[Collected data]
============

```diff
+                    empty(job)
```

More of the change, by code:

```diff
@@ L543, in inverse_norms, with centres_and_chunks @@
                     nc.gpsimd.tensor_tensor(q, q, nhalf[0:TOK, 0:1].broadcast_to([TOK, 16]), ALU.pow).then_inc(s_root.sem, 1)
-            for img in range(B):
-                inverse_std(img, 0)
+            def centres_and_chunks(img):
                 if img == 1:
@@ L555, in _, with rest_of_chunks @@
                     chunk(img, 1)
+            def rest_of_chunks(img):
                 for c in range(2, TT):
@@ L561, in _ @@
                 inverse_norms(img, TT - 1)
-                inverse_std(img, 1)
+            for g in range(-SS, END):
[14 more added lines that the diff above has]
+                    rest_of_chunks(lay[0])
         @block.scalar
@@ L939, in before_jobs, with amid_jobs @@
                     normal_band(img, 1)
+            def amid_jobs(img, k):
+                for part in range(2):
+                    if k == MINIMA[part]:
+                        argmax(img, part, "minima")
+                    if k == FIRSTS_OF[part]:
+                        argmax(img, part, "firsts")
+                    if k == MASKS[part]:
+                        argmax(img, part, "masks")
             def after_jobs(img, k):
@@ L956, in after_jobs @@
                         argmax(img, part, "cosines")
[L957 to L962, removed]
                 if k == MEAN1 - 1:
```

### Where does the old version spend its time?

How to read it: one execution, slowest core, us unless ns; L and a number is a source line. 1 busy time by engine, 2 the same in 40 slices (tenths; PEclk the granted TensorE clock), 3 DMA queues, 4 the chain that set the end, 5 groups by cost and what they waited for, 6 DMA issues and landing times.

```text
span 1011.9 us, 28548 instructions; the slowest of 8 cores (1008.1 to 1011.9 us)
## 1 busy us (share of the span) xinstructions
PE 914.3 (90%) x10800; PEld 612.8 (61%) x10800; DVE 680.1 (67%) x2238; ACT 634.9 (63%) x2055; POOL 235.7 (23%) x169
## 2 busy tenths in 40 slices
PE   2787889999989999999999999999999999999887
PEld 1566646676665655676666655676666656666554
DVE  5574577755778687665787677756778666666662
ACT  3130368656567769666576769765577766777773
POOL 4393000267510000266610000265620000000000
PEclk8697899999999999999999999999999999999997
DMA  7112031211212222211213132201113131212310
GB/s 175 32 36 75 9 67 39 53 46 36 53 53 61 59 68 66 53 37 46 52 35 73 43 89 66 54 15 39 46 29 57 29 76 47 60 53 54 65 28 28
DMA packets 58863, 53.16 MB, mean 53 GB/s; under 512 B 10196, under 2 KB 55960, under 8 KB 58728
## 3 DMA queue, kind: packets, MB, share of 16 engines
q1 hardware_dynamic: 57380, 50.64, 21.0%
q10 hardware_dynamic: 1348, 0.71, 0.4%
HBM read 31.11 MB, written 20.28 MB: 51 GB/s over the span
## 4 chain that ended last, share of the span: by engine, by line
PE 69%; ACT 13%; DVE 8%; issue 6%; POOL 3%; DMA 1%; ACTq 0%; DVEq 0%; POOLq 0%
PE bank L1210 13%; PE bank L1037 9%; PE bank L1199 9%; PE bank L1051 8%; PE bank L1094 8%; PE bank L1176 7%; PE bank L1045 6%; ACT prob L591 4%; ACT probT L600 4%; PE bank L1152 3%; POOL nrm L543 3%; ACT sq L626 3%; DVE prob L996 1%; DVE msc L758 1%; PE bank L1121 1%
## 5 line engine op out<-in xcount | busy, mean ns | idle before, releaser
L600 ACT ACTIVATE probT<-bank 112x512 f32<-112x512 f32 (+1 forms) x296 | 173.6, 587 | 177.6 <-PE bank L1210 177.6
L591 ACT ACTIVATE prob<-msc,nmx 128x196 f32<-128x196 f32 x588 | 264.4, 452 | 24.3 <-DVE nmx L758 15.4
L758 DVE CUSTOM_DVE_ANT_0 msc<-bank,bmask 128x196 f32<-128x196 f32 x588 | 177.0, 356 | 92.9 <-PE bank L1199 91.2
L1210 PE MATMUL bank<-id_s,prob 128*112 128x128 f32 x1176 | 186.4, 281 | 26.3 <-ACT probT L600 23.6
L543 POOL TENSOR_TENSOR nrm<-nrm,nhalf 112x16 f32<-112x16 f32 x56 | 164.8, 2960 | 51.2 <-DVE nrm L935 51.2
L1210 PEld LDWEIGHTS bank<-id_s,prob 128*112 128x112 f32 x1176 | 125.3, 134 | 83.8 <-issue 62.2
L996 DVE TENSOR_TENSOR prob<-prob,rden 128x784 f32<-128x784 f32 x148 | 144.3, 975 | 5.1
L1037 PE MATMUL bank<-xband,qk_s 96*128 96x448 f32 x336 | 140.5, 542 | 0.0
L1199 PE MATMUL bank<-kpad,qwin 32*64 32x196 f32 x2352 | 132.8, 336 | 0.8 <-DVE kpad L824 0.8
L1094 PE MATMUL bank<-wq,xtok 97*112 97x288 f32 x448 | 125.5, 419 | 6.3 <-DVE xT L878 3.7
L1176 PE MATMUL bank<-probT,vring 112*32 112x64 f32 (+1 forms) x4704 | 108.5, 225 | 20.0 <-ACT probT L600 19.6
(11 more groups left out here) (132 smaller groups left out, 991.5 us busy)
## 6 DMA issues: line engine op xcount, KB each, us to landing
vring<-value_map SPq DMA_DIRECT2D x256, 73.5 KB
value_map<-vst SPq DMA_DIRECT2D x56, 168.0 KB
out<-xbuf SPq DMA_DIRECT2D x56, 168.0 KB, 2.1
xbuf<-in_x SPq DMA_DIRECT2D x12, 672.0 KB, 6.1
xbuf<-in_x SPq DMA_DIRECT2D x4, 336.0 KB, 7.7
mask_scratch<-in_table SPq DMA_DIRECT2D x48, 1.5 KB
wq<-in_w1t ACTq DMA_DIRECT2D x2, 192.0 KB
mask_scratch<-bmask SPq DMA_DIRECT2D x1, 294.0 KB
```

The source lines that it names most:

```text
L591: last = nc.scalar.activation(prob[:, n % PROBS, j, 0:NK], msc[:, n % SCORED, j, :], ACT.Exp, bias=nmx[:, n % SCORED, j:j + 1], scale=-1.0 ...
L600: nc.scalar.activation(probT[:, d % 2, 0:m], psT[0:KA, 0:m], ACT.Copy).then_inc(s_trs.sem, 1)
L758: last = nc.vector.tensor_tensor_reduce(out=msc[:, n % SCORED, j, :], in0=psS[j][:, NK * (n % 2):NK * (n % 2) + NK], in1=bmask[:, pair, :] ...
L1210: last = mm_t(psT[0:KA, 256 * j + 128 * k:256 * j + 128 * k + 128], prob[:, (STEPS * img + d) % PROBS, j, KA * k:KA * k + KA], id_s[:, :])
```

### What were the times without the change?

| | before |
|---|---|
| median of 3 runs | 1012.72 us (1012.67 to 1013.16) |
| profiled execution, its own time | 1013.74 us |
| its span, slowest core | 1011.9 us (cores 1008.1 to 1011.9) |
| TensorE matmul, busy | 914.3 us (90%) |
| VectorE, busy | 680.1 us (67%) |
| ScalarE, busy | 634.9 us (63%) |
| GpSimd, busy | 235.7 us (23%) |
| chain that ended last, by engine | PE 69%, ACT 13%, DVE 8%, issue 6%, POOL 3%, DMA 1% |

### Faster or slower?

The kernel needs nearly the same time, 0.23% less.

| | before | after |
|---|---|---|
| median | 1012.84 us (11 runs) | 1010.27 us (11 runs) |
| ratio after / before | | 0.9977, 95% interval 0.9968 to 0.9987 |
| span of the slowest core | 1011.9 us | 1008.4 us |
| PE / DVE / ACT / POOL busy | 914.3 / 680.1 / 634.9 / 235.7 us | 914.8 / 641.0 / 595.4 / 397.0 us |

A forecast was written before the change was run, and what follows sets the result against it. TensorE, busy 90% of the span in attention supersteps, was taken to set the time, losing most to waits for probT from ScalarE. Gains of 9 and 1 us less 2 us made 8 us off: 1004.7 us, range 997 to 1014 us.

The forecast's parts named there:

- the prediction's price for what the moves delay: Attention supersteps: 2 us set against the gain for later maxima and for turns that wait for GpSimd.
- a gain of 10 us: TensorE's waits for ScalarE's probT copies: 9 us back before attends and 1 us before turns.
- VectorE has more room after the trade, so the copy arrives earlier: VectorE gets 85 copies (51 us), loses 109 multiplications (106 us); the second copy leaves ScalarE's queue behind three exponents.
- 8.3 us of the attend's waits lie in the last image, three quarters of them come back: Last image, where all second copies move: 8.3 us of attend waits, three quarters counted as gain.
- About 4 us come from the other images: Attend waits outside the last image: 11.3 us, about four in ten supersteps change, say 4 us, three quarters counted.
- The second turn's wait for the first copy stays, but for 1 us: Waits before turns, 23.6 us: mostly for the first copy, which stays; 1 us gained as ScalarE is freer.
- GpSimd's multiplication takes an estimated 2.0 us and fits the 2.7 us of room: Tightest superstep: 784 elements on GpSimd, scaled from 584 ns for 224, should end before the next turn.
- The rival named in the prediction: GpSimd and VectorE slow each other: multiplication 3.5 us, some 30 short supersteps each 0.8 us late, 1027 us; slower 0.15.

============

__EXERCISE INSTRUCTIONS__:
The answer should be one number, the count of lines in the data that include the string "argmax".

__YOUR SOLUTION__:
4